How to Know If Green Janitorial Chemicals Are Really Green: 4 EcoFriendly Certifications to Help You

Beware, listing “Biodegradable” on a green colored label does not make a product environmentally friendly! You want to be green, but it is difficult to determine if you are limiting your impact on the environment or just buying another pretty label that the marketing department directed it to be green.

There are good reasons to use green janitorial chemicals and supplies. Indoor air quality that we live and work in is frequently worse than our outdoor air, especially of concern since most of us spend much more time indoors than outdoors. Additionally, using non-toxic, environmentally friendly, green janitorial chemicals has been found to enhance the health of the cleaning staff, as well as the building guests and occupants.

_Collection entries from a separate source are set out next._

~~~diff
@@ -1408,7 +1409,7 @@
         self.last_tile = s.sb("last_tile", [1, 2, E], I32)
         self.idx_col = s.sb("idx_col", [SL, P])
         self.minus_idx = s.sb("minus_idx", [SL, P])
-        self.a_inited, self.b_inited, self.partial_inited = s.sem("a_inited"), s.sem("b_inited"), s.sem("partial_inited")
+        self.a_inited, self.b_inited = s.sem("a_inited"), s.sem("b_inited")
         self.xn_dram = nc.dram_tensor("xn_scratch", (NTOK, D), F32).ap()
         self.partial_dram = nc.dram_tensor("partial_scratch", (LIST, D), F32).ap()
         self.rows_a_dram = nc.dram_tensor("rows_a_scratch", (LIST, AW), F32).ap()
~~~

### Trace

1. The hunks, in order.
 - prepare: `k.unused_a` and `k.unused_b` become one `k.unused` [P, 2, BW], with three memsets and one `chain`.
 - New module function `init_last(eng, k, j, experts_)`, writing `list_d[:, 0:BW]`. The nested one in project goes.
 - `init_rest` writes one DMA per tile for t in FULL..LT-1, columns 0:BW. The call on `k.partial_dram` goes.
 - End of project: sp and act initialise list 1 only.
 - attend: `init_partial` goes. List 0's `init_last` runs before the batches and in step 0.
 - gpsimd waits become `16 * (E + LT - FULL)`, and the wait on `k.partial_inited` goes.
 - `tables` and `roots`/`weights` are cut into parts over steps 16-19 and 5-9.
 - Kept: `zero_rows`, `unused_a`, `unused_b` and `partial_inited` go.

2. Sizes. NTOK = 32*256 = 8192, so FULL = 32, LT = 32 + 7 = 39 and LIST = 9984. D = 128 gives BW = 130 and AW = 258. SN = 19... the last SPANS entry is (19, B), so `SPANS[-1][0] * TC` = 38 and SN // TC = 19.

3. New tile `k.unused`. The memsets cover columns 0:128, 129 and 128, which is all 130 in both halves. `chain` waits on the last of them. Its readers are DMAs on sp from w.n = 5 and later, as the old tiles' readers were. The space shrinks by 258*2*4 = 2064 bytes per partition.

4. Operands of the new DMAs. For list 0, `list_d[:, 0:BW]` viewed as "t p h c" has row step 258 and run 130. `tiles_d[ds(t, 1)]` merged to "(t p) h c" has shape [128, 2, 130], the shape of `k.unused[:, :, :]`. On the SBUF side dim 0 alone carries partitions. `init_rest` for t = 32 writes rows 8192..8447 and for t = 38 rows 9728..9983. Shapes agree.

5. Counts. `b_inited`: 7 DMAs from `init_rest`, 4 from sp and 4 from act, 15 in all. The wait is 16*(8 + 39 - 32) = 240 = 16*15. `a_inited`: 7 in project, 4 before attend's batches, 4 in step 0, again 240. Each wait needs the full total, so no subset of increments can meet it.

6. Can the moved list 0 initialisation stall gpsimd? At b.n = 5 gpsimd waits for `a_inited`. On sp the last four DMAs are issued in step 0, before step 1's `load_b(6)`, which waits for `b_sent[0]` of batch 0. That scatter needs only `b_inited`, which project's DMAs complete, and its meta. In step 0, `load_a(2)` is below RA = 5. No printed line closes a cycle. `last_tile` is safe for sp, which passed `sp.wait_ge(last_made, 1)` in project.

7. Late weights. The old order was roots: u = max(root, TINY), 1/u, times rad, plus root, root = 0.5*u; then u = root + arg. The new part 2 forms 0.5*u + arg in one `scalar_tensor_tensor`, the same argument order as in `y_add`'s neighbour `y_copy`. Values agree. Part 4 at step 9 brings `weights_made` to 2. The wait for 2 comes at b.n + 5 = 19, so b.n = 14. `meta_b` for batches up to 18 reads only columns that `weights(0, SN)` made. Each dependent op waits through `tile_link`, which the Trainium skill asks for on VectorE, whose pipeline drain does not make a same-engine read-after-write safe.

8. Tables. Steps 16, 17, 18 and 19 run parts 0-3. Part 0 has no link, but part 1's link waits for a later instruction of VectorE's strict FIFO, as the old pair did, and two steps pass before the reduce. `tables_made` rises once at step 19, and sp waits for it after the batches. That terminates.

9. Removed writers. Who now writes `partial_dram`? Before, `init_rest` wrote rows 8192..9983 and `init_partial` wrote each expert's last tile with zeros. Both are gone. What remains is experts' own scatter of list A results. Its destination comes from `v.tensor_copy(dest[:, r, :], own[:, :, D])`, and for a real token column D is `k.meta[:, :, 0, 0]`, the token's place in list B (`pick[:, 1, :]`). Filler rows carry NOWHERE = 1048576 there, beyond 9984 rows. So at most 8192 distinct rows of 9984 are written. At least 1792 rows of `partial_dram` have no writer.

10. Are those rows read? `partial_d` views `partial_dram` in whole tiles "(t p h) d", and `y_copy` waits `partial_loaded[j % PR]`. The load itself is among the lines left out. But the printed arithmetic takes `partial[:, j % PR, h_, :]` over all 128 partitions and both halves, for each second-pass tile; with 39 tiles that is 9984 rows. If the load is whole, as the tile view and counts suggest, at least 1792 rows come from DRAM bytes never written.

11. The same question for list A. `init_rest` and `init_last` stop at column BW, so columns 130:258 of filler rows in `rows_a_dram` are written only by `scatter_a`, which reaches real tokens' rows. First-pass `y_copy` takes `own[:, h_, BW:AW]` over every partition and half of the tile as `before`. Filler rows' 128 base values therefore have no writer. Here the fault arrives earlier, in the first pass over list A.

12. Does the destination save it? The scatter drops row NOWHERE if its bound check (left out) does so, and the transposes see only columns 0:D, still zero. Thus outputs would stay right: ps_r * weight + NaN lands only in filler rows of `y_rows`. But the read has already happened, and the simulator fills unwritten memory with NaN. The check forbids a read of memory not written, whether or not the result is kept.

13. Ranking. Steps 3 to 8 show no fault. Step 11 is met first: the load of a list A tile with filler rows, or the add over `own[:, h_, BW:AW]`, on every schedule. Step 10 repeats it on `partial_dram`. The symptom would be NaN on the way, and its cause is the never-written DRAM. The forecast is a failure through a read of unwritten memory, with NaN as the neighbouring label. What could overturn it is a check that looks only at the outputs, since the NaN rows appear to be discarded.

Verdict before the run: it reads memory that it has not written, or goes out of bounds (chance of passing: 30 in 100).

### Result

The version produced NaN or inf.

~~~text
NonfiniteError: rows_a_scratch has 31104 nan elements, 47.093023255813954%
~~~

There are reliable certifications that you can use to select your green janitorial chemicals. While the logos may be simple, the environmental criteria behind them are strict. While not perfect, they are independent. Use these certifications as your guide. They are science-based, rigorous, well-respected, and have been around a while.

Look for the following four certifications. Each of these third-party reviewing bodies has developed and continue to maintain a reliable standard for the products they evaluate.

Design for the Environment (DfE) is a US Environmental Protection Agency (EPA) program, created in 1992. The EPA DfE program provides information regarding safer chemical formulations, as well as the best environmental practices. It seeks to prevent pollution as well as the risk pollution presents to humans and the environment. Three main goals of DfE are to define best practices for the industry; promote house cleaning toronto and recognizing safer consumer and industrial and institutional products through more reliable product labeling, and identify safer chemicals. DfE is unique in that testing happens not only after formulation, but also the individual ingredients are tested even before products are combined for the wording. This provides an additional level of protection since the manufacturers cannot dilute otherwise harmful chemicals to disguise their existence.

EcoLogo is an eco-labeling scheme that was launched in 1988 and today is a part of the Environment Canada (Canada’s equivalent to the US EPA) Environmental Choice Program. It was established to help identify products which are less harmful to the environment, including green janitorial chemicals. EcoLogo is one of the oldest certification programs in the world. EcoLogo provides customers with the necessary assurance that the products and services bearing the EcoLogo logo are green and has been verified by a third-party auditor.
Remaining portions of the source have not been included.